Idealizar es un movimiento más o menos natural de la mente, pero no por ello menos dañino. Idealizamos un estilo de vida, una relación, a personas específicas e incluso a países enteros. Sólo que idealizar deja fuera los detalles mínimos y particulares que dan una perspectiva mucho más precisa de cualquier cosa. Curiosamente, al idealizar nos alejamos de la realidad.

 

El apego

La noción de apego se asocia sobre todo con la doctrina budista, en donde se le considera el origen del sufrimiento. Sufrimos porque no entendemos que, en última instancia, lo único que nos pertenece es lo que somos, y nada más.
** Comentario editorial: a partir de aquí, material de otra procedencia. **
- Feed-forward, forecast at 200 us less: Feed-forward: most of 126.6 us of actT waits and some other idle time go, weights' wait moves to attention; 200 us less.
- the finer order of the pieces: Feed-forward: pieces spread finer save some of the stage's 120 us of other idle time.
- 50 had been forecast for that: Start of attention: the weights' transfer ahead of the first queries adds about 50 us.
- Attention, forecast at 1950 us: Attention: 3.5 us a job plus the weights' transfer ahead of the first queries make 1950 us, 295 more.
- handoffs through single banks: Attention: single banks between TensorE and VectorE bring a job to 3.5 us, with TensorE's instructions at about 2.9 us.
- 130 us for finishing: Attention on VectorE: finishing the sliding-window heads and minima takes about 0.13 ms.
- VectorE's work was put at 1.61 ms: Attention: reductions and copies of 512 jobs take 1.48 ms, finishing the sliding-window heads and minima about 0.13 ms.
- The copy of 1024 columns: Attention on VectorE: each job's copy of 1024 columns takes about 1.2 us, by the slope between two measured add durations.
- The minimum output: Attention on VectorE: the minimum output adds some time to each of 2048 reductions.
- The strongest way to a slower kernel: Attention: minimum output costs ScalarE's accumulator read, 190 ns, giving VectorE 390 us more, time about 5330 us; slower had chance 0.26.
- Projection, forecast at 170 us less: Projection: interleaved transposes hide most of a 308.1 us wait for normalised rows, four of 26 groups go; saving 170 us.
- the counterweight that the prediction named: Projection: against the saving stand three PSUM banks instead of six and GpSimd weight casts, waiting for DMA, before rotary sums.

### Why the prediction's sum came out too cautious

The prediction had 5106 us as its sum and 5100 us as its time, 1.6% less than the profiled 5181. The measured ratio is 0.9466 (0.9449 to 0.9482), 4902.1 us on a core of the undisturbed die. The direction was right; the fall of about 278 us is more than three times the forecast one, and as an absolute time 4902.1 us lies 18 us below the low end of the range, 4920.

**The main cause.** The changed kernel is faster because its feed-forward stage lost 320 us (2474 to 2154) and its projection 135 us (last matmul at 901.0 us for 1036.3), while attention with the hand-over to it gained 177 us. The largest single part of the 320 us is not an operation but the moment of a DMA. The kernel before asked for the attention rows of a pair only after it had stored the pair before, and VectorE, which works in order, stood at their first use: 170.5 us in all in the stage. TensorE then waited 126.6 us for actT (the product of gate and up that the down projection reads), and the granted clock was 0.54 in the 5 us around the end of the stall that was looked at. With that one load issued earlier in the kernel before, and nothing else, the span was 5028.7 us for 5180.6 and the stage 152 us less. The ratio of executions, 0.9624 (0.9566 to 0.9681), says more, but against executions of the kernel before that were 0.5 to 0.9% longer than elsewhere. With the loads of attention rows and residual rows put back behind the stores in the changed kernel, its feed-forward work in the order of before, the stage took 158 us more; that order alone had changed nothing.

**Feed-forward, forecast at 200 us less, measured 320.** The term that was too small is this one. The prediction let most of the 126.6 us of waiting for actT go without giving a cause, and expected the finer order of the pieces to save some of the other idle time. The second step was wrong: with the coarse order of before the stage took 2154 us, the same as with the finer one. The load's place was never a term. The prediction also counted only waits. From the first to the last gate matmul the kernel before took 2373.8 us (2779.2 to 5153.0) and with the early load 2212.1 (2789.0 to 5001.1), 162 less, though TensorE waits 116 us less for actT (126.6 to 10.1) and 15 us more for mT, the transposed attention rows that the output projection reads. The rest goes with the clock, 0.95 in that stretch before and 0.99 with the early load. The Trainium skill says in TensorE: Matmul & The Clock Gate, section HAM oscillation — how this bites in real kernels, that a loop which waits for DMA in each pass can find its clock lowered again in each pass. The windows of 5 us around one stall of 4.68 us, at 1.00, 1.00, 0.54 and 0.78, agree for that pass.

Nos empeñamos en hacer nuestro aquello que por definición nunca será más que de sí mismo, y al imponerse esa realidad, nacen la frustración, el dolor, la tristeza. ¿Qué pasaría si abandonáramos ese esfuerzo estéril?

 

Ego

La “cárcel del ego” no es un lugar agradable. Es inhóspito, solitario, amargo incluso. Sin embargo, muchísimas personas se aferran a vivir ahí. Muchas veces por miedo, otras por ignorancia, algunas más por una falsa sensación de comodidad.

Agradecer, escuchar, reconocer al otro en su diferencia, ser compasivo, vivir ligeramente. Todas esas son vías para salir de esa cárcel que, paradójicamente, tiene las puertas abiertas, listas para que salgamos en cuanto tomemos la decisión de hacerlo.

 

¿Qué te parece? ¿Qué piensas tú que necesitamos para dejar de vivir rodeados de fronteras?